Abstract
Bogies are crucial for the safe operation of rail transit systems and usually work under uncertain and variable operating conditions. However, the diagnosis of bogie faults under variable conditions has barely been discussed until now. Thus, it is valuable to develop effective methods to deal with variable conditions. Besides, considering that the normal data for training are much more than the faulty data in practice, there is another problem in that only a small amount of data is available that includes faults. Concerning these issues, this paper proposes two new algorithms: (1) A novel feature parameter named spectral kurtosis entropy (SKE) is proposed based on the protrugram. The SKE not only avoids the manual post-processing of the protrugram but also has strong robustness to the operating conditions and parameter configurations, which have been validated by a simulation experiment in this paper. In this paper, the SKE, in conjunction with variational mode decomposition (VMD), is employed for feature extraction under variable conditions. (2) A new learning algorithm named weighted self-adaptive evolutionary extreme learning machine (WSaE-ELM) is proposed. WSaE-ELM gives each sample an extra sample weight to rebalance the training data and optimizes these weights along with the parameters of hidden neurons by means of the self-adaptive differential evolution algorithm. Finally, the hybrid method based on VMD, SKE, and WSaE-ELM is verified by using the vibration signals gathered from real bogies with speed variations. It is demonstrated that the proposed method of bogie fault diagnosis outperforms the conventional methods by up to 4.42% and 6.22%, respectively, in percentages of accuracy under variable conditions.
Highlights
Urban rail transit systems are critical for large modern cities
By using actual data that had been acquired from A-type trains by a Chinese metro company, the WSaE-Extreme learning machine (ELM) has been verified as being usable for bogie fault diagnosis with imbalanced data under variable conditions
The simulation results show that the spectral kurtosis entropy (SKE), in conjunction with variational mode decomposition (VMD), has strong robustness under operating conditions and parameter crations and can be used for feature extraction under variable conditions
Summary
Urban rail transit systems are critical for large modern cities.
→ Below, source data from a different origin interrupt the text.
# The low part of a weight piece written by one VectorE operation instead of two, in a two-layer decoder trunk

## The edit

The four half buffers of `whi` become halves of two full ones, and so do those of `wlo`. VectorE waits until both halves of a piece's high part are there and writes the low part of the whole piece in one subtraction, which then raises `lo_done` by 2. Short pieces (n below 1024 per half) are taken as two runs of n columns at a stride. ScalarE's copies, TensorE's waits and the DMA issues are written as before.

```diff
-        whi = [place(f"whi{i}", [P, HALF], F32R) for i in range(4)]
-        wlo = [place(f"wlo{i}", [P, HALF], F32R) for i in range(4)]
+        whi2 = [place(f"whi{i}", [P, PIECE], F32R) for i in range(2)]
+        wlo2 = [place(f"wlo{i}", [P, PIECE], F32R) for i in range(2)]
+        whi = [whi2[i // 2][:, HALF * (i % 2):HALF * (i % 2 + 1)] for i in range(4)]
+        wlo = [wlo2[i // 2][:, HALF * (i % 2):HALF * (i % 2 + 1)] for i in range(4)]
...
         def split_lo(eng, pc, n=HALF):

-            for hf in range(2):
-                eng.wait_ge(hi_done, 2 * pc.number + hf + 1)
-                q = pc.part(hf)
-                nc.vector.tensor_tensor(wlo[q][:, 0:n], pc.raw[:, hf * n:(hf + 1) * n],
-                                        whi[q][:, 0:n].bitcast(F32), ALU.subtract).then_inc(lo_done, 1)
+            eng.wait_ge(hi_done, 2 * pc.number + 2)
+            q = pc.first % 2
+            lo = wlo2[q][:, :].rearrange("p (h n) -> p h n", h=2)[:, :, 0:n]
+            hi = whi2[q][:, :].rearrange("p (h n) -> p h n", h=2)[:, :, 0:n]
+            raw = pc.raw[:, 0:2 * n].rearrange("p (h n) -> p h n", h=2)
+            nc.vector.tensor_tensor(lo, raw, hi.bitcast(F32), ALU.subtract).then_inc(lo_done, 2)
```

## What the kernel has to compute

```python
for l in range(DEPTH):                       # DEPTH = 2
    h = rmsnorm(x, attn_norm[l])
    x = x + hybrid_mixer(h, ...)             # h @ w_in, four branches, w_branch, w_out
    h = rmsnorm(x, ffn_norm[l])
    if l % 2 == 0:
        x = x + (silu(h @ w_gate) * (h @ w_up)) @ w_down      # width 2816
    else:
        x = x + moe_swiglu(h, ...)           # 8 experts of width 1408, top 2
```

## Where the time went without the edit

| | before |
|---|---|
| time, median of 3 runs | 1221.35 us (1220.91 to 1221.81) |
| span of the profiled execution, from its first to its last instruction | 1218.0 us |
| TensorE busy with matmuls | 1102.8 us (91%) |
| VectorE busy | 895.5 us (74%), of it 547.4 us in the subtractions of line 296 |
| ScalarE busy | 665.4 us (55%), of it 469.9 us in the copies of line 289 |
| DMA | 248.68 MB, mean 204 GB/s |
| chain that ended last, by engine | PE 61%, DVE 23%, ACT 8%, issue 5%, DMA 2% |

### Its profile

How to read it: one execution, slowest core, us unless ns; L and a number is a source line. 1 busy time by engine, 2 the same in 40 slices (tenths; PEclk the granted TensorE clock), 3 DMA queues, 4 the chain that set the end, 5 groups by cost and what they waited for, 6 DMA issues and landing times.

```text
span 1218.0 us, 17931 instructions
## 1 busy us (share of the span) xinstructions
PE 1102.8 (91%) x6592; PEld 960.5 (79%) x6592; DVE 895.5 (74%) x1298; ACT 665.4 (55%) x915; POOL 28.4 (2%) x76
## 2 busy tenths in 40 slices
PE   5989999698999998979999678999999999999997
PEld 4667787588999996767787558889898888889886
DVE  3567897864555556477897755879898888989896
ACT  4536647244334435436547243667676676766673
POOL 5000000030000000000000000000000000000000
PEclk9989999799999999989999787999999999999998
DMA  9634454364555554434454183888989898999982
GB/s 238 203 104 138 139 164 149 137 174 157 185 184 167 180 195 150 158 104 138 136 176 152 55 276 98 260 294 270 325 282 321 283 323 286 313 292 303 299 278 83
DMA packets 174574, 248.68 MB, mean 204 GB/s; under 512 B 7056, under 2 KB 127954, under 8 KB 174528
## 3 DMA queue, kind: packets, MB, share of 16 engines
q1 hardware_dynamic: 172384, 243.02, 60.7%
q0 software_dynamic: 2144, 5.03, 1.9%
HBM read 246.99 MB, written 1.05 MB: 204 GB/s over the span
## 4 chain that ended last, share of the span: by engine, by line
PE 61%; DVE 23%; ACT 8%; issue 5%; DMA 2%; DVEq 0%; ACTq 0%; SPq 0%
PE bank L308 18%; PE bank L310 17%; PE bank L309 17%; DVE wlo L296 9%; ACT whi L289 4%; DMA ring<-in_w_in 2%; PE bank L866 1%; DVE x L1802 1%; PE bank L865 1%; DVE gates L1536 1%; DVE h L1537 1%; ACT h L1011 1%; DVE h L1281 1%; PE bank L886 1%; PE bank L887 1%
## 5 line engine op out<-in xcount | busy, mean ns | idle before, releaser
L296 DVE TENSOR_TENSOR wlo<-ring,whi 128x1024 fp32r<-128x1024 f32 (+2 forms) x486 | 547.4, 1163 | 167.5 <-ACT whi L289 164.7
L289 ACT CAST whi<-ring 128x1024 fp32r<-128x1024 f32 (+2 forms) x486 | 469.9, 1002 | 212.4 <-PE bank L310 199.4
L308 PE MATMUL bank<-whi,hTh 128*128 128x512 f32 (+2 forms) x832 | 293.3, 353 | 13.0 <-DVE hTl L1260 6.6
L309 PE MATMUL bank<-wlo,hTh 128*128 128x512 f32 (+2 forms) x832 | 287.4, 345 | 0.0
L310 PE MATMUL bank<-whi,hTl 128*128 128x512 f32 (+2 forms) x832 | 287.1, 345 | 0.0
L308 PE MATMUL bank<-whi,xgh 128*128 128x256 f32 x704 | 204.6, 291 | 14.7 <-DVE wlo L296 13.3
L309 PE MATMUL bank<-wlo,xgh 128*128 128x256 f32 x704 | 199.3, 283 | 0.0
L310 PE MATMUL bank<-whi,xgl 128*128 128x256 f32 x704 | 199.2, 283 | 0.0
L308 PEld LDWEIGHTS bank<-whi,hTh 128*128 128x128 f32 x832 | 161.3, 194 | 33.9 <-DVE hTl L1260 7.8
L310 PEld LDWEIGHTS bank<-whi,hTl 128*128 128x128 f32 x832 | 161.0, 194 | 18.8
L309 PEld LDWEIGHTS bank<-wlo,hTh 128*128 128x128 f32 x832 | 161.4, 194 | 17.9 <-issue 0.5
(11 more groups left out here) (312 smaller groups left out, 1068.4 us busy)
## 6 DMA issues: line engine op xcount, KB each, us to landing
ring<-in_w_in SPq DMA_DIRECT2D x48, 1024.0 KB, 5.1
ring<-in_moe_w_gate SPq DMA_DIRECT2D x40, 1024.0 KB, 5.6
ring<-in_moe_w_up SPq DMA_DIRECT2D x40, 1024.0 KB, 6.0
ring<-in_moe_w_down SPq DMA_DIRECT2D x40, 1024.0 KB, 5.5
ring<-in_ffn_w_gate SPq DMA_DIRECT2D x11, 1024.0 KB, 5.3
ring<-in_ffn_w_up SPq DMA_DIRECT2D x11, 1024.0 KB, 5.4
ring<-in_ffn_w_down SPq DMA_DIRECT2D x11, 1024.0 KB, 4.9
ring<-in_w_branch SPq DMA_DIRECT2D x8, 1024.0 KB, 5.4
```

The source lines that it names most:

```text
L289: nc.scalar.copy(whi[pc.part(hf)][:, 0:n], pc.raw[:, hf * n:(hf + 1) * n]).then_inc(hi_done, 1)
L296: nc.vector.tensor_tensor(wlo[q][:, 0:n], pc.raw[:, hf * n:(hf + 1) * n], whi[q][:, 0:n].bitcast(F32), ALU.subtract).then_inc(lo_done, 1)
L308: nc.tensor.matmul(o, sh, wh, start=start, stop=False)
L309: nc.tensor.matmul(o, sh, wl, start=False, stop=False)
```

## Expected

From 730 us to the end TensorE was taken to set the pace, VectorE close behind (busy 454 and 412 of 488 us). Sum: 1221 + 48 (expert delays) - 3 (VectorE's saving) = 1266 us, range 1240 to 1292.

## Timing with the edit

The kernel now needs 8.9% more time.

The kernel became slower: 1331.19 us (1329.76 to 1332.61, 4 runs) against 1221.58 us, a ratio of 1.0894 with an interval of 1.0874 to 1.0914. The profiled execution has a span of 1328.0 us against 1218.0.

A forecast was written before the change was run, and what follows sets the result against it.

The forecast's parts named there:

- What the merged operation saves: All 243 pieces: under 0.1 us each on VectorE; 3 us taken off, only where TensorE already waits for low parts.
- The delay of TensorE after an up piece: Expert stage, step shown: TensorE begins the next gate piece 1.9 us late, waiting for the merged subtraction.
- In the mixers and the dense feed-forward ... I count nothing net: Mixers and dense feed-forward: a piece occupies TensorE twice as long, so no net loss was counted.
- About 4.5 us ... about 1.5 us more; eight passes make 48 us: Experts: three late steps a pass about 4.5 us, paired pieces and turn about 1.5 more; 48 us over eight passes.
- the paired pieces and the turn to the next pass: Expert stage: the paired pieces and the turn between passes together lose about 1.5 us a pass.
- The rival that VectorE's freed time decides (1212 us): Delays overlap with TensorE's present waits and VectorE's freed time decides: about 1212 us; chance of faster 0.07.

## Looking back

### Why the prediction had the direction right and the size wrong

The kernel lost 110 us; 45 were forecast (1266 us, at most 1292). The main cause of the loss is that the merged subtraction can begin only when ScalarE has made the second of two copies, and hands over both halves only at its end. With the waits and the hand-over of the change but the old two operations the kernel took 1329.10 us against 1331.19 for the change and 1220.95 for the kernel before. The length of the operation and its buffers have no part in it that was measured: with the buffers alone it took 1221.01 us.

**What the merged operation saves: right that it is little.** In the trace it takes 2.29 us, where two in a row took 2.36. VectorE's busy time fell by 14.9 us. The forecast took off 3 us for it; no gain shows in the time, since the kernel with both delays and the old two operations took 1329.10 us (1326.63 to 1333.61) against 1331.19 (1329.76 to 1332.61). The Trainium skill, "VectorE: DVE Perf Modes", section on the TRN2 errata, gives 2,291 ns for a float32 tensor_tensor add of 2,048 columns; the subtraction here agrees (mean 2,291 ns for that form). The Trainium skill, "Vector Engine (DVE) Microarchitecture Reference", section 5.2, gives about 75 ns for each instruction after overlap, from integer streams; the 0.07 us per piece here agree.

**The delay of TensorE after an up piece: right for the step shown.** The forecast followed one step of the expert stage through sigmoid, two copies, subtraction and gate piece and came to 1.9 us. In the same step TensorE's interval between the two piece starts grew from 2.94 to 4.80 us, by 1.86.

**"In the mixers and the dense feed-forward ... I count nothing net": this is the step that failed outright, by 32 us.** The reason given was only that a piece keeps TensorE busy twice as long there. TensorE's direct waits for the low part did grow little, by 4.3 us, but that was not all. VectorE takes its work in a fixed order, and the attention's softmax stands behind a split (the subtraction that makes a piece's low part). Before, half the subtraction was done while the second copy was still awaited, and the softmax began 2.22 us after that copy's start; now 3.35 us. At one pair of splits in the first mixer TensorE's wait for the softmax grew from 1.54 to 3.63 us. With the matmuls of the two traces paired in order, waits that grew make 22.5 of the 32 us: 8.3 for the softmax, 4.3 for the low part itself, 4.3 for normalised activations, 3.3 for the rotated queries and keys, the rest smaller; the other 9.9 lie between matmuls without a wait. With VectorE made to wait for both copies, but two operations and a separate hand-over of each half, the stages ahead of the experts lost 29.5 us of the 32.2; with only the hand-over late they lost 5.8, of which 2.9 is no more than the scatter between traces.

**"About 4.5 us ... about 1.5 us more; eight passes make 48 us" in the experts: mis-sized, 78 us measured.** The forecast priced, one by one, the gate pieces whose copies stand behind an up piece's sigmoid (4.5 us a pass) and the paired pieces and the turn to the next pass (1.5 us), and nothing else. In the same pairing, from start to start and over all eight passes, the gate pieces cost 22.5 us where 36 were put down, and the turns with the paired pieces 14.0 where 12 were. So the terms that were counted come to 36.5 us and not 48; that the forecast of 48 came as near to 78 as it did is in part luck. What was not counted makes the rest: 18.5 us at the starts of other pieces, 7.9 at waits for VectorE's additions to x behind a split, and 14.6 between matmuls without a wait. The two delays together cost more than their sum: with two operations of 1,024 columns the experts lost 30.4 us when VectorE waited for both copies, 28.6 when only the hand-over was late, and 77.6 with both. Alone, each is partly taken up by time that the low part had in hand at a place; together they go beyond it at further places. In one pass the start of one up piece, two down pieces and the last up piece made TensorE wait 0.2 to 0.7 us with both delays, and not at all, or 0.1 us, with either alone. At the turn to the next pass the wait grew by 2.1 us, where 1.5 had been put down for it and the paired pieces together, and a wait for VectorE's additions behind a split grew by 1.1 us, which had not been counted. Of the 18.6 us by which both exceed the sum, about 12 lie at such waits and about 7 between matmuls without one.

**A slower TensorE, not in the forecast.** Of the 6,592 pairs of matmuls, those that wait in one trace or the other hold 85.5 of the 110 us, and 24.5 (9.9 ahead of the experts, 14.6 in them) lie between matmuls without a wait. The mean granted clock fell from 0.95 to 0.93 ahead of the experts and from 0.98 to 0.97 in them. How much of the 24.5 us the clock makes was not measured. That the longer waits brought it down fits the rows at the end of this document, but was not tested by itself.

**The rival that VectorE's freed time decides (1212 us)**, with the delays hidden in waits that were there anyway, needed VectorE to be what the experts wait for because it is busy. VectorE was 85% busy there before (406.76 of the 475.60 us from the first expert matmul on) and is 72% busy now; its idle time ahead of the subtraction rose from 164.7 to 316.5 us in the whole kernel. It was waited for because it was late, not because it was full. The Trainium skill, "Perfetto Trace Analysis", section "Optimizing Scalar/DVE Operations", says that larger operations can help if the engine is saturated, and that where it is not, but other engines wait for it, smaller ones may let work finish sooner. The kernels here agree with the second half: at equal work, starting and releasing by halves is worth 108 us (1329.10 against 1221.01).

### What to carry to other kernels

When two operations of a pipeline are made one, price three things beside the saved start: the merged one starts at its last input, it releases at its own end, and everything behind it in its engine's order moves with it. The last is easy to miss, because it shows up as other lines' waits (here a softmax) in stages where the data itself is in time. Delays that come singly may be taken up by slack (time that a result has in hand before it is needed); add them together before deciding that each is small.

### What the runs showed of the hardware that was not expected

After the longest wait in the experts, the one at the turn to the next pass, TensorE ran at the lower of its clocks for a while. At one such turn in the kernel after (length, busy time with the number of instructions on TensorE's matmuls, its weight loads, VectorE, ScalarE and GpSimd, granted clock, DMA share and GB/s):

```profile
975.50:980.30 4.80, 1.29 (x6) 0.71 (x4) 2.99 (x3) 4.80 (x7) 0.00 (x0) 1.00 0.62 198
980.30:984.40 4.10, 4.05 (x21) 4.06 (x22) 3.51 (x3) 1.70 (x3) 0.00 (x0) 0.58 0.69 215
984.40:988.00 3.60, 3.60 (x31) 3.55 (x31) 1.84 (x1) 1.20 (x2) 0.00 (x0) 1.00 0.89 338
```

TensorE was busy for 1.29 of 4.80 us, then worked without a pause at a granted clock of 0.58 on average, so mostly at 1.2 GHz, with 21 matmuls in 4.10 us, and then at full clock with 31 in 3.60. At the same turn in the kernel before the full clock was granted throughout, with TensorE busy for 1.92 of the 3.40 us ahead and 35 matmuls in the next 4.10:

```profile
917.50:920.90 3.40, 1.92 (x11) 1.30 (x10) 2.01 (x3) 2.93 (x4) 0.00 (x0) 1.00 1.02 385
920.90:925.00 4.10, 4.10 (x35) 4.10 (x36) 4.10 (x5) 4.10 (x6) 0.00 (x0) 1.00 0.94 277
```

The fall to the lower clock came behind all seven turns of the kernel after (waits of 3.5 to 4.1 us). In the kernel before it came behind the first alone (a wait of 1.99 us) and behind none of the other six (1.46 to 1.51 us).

With the development of urban rail traffic, more and more metro trains are being placed into service, and the safe and reliable operation of these trains has become a hot topic. In this paper, inspired by the Shannon entropy, a novel feature extraction method named spectral kurtosis entropy (SKE) is proposed to extract fault characteristics under variable conditions. Since in practice the normal samples acquired from bogies are much more than the faulty ones, bogie fault diagnosis algorithms suffer from the imbalance of data To deal with this issue, this paper proposes a novel algorithm named weighted self-adaptive evolutionary extreme learning machine (WSaE-ELM). This method gives each sample an optimizable sample weight to rebalance the training data and employs self-adaptive differential evolution algorithm to optimize these weights and the parameters of the hidden neurons.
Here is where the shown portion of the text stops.